2) Aumenta la capacità di azione e partecipazione di individui emarginati/ contribuisce all’empowerment
Per questo secondo punto si può solo parlare per ipotesi, non essendo il progetto ancora attivo nella
sua terza fase di proposte di riuso. Possiamo però ipotizzare che pratiche più fluide di riutilizzo degli
spazi possano stimolare e attivare circoli virtuosi di associazionismo e attività culturali in modo
regolamentato e legale, andando a supplire alla mancanza di spazi per la creatività e l’innovazione.
La creazione di maggiori occasioni di interazione facilita la coesione sociale agendo sulla qualità della
vita e sulle relazioni sociali, agendo come catalizzatore per gli attori tipici dei voids urbani quali
giovani, artisti ed emarginati sociali (Colomb, 2012).
3) Cambia relazioni di potere: maggiore inclusione e giustizia nei processi decisionali
Pop Hub in primo luogo tramite la mappatura cerca di rendere pubbliche tutte quelle informazioni
riguardanti gli edifici pubblici e privati in disuso, qualora non lo fossero, contribuendo alla diffusione
della trasparenza amministrativa e rendendoli accessibili a tutti i potenziali attivatori.
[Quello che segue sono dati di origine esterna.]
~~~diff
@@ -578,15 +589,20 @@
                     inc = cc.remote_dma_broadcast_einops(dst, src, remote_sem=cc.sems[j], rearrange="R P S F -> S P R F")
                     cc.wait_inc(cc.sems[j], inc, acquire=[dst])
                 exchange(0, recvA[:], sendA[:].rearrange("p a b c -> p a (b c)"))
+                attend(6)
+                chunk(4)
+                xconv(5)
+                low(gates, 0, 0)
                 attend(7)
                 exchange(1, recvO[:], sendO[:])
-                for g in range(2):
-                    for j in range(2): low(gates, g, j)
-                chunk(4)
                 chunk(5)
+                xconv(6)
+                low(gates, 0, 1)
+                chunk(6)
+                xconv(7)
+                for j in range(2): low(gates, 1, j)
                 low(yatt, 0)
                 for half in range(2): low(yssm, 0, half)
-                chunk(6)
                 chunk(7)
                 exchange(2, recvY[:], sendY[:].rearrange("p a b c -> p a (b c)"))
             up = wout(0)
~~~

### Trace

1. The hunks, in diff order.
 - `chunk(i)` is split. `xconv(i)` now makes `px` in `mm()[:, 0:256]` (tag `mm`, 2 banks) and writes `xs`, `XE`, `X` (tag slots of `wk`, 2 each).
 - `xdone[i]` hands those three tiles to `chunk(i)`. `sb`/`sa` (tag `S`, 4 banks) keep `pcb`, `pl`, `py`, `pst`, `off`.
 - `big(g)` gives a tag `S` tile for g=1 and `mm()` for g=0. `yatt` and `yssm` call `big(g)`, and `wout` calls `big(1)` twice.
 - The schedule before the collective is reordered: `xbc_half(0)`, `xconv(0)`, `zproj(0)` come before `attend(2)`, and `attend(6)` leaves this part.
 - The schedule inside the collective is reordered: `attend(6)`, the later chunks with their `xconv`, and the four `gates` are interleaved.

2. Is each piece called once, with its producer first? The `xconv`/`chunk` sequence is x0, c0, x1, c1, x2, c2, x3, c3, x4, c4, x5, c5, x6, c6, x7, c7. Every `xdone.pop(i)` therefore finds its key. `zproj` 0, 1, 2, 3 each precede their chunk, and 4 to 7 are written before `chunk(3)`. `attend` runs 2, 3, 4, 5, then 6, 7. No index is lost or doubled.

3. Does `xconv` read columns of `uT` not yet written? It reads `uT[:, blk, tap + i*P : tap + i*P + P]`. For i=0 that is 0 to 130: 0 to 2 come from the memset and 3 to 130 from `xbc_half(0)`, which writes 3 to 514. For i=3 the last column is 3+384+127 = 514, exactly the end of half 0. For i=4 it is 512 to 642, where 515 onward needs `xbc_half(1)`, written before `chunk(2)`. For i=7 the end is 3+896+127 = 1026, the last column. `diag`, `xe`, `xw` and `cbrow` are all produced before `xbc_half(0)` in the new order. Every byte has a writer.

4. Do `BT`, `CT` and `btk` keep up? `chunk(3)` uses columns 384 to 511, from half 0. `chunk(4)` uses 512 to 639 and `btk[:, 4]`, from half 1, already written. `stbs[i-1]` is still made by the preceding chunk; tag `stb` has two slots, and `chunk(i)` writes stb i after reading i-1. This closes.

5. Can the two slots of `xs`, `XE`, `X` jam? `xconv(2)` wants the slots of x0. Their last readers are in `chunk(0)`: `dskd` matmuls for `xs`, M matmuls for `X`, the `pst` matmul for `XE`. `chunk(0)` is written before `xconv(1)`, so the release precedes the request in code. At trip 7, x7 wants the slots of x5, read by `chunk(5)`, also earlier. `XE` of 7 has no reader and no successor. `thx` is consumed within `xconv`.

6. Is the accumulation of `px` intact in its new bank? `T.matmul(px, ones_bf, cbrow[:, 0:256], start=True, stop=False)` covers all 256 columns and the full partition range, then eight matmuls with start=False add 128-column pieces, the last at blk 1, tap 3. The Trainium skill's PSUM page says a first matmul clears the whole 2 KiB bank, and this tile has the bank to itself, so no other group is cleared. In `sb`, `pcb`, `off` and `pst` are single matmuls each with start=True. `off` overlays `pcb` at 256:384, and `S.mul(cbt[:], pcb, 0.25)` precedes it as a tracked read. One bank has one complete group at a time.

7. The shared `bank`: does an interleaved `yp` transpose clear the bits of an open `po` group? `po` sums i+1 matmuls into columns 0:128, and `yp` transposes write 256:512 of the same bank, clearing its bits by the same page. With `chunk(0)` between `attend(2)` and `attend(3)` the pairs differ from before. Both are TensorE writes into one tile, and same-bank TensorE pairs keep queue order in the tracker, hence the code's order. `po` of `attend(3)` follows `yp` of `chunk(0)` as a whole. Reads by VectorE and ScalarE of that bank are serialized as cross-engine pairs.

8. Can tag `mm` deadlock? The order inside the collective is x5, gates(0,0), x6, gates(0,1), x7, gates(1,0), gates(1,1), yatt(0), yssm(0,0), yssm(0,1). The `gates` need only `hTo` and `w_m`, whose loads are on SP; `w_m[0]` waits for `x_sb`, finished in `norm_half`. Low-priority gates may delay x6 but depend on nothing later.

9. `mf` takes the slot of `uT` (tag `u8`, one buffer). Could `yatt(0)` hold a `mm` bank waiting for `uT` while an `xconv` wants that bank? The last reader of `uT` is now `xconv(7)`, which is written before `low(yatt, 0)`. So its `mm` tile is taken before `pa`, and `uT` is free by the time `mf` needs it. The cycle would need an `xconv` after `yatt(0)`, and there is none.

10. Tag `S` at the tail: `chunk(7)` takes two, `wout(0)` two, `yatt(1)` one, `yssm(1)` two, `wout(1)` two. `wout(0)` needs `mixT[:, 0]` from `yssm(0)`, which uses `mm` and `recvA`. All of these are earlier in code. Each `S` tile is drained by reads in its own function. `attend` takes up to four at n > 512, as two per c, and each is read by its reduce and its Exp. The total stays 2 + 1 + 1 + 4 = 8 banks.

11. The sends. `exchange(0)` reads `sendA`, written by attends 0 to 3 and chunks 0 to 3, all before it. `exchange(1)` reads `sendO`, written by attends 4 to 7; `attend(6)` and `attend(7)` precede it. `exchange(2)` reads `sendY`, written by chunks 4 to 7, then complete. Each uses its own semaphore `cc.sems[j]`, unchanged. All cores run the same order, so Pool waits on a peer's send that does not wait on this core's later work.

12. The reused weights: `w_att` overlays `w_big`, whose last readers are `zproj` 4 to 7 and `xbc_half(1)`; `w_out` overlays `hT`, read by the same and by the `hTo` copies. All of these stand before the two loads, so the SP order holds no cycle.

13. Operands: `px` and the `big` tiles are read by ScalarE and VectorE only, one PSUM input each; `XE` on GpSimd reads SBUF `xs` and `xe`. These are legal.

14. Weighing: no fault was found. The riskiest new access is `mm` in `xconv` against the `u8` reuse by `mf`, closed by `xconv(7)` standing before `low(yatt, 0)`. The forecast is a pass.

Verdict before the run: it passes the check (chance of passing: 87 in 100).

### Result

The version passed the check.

Il suo obiettivo
è inoltre far emergere le voci di gruppi e di progetti già presenti sul territorio, anziché stabilire un
approccio chiuso o verticale più tipico delle amministrazioni pubbliche, e creando una rete tra
associazioni e amministrazioni sensibili al tema del riuso sta contribuendo al raggiungimento di una
normativa comune che possa rispondere alle diverse esigenze.
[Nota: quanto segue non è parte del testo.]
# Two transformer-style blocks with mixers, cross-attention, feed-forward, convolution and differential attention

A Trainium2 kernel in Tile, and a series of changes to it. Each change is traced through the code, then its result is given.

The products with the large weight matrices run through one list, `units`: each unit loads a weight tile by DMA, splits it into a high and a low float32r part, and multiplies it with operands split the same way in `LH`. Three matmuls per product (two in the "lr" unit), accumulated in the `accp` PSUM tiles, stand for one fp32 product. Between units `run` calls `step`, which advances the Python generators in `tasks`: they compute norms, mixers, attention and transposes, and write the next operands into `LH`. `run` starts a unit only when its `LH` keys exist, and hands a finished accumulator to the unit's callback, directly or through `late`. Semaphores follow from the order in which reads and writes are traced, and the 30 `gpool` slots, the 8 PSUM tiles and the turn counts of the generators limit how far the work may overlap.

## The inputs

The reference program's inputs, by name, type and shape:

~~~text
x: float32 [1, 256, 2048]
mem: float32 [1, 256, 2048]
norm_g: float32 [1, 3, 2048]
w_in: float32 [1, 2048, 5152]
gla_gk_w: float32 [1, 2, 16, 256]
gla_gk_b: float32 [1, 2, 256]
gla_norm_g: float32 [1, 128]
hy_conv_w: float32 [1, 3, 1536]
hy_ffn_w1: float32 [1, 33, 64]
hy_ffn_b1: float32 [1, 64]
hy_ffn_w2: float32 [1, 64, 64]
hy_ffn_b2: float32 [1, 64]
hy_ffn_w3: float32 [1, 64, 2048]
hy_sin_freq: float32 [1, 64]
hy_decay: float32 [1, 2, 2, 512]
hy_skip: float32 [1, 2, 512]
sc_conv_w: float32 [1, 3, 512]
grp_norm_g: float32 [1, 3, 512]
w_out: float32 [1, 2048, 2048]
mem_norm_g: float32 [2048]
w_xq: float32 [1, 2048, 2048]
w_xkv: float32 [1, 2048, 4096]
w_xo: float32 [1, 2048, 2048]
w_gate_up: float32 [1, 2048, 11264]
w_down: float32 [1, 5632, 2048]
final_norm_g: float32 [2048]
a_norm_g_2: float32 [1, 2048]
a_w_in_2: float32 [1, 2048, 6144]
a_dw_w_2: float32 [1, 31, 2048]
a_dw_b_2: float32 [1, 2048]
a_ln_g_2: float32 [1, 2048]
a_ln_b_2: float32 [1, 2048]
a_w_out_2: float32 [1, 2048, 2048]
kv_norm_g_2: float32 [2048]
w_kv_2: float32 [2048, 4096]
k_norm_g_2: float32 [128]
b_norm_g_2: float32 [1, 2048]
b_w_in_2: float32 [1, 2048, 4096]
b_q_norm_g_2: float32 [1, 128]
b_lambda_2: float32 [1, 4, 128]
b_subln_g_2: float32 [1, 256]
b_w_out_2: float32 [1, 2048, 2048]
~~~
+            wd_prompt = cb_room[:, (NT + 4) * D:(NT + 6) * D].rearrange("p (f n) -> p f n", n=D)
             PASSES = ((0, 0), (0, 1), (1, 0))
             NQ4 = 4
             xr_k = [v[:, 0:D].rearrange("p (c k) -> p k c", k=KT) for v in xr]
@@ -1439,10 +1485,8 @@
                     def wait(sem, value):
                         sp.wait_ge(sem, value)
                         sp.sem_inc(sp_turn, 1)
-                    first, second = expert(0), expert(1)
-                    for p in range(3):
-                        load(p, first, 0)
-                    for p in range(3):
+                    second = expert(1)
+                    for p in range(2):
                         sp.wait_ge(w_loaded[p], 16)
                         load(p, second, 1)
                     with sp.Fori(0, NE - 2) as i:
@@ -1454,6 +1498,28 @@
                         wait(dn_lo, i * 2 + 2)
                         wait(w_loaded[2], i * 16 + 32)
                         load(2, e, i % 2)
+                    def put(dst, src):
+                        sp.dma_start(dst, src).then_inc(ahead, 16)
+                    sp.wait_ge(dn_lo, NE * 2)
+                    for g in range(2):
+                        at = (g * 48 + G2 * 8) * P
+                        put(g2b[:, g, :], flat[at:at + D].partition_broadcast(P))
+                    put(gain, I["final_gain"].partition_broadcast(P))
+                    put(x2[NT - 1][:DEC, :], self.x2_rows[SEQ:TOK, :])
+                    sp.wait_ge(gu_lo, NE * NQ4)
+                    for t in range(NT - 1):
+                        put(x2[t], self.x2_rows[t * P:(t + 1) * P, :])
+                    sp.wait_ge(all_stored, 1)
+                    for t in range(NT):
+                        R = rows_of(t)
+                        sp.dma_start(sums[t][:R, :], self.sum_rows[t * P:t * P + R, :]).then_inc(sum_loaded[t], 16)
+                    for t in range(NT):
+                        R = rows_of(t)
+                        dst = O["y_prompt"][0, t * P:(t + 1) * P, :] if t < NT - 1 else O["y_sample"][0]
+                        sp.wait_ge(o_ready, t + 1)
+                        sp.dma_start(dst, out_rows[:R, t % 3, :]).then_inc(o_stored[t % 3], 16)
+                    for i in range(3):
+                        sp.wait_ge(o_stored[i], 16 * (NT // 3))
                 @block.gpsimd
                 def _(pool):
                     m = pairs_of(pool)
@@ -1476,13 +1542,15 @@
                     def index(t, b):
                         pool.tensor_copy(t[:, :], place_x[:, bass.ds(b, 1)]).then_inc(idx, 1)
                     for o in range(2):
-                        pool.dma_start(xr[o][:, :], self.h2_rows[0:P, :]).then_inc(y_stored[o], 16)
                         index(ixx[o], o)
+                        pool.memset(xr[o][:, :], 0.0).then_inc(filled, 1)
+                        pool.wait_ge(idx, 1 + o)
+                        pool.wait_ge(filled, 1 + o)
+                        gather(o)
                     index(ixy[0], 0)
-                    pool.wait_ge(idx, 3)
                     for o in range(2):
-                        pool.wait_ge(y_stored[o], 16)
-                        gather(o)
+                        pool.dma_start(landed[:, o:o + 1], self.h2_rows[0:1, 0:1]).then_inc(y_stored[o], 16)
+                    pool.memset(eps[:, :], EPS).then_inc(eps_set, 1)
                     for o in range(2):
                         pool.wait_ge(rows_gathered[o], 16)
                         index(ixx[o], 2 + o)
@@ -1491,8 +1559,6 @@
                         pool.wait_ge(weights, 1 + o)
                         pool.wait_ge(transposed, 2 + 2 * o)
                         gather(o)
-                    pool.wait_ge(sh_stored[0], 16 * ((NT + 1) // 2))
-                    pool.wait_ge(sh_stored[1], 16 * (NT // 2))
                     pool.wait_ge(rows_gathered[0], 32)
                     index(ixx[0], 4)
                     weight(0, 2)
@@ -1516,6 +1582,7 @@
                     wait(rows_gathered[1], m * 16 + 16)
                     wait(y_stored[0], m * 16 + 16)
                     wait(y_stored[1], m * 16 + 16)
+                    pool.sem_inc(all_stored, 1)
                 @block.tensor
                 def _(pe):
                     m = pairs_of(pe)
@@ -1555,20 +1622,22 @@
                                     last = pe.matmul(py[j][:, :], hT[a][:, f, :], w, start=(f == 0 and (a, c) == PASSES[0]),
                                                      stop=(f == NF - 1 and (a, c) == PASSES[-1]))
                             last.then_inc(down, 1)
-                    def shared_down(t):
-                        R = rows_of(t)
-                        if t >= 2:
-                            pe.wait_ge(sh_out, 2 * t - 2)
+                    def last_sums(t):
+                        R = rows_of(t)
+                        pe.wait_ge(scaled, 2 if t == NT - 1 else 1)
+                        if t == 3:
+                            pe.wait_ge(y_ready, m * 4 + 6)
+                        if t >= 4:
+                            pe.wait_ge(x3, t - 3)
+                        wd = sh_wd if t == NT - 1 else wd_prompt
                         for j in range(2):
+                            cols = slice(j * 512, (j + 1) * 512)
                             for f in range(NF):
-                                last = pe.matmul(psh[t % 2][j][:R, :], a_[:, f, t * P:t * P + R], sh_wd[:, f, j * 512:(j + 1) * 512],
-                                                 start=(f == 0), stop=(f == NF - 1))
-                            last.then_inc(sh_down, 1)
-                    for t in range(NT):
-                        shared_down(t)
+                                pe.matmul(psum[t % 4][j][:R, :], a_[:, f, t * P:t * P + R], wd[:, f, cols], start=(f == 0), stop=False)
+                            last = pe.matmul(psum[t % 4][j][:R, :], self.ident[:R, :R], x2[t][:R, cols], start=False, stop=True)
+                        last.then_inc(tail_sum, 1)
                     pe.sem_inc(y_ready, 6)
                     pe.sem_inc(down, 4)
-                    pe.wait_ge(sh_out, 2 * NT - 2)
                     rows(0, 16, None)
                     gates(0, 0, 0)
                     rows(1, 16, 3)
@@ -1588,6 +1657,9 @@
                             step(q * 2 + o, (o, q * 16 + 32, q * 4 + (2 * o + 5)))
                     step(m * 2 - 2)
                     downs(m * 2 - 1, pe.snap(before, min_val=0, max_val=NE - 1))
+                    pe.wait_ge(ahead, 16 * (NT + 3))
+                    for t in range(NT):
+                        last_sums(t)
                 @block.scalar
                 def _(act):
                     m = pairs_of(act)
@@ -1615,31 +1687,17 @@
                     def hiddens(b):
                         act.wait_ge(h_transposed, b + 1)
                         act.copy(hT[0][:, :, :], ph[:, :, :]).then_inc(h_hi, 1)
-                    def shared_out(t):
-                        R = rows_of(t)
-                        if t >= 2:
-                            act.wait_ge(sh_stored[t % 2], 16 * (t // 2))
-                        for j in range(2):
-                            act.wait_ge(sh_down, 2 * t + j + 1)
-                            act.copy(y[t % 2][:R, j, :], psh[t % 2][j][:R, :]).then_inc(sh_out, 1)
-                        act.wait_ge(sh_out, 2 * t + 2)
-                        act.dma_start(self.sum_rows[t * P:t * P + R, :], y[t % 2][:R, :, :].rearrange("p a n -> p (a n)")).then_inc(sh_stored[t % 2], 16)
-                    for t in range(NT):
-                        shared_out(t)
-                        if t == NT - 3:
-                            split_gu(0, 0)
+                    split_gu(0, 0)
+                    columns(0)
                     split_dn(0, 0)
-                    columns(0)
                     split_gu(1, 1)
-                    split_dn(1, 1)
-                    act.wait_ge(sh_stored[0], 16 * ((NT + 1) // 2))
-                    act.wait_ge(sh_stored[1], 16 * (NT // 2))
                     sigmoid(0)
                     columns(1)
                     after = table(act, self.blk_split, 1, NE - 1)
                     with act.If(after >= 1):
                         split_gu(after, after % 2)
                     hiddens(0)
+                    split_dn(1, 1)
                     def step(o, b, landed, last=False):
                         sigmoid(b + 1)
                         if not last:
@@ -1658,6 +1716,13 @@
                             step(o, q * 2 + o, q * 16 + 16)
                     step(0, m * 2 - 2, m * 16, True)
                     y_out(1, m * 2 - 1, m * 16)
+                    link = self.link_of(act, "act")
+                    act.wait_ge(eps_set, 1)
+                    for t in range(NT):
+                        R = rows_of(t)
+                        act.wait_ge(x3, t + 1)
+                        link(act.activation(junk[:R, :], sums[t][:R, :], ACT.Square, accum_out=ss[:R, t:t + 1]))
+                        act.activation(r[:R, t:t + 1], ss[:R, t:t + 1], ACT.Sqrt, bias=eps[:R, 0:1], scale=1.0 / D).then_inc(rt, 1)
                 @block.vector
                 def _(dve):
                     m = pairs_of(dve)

Tra i tipi di innovazione sociale proposti da Pestoff (1998), Pop Hub si inserisce certamente nella terza
categoria: terzo settore in relazione stabile con le amministrazioni, orientato alla produzione di beni e servizi
pubblici, favorendo la transizione da “welfare state” a “welfare society”. È un’iniziativa che solleva infatti i
dilemmi relativi a governance, responsabilità, qualità ed efficienza dei servizi pubblici e privati (2002),
sottolineando come la dimensione territoriale e la distribuzione disomogenea del terzo settore e della
propensione imprenditoriale hanno grande influenza su qualità ed efficienza (vedi la scelta dei casi estremi
di Emilia Romagna e Basilicata).
In conclusione, l’osservazione da vicino di un’esperienza esemplare di innovazione sociale come Pop Hub
deve fungere da esempio per ricordare che un nuovo modo di fare imprenditorialità, giovane, potente e
ispirato a valori sociali e al recupero della qualità delle relazioni, è possibile e soprattutto è alla portata di tutti.
È possibile innescare nuove occasioni di sviluppo culturale e imprenditoriale locale, proponendo modelli di
gestione alternativi a quelli delle logiche di mercato, per fare in modo che la città e i suoi cittadini si
riapproprino dei loro spazi affidandoli alle idee e alla progettualità dei giovani e facendo spazio a un futuro in
cui la collaborazione, il riuso, la creatività siano parte integrante della vita urbana.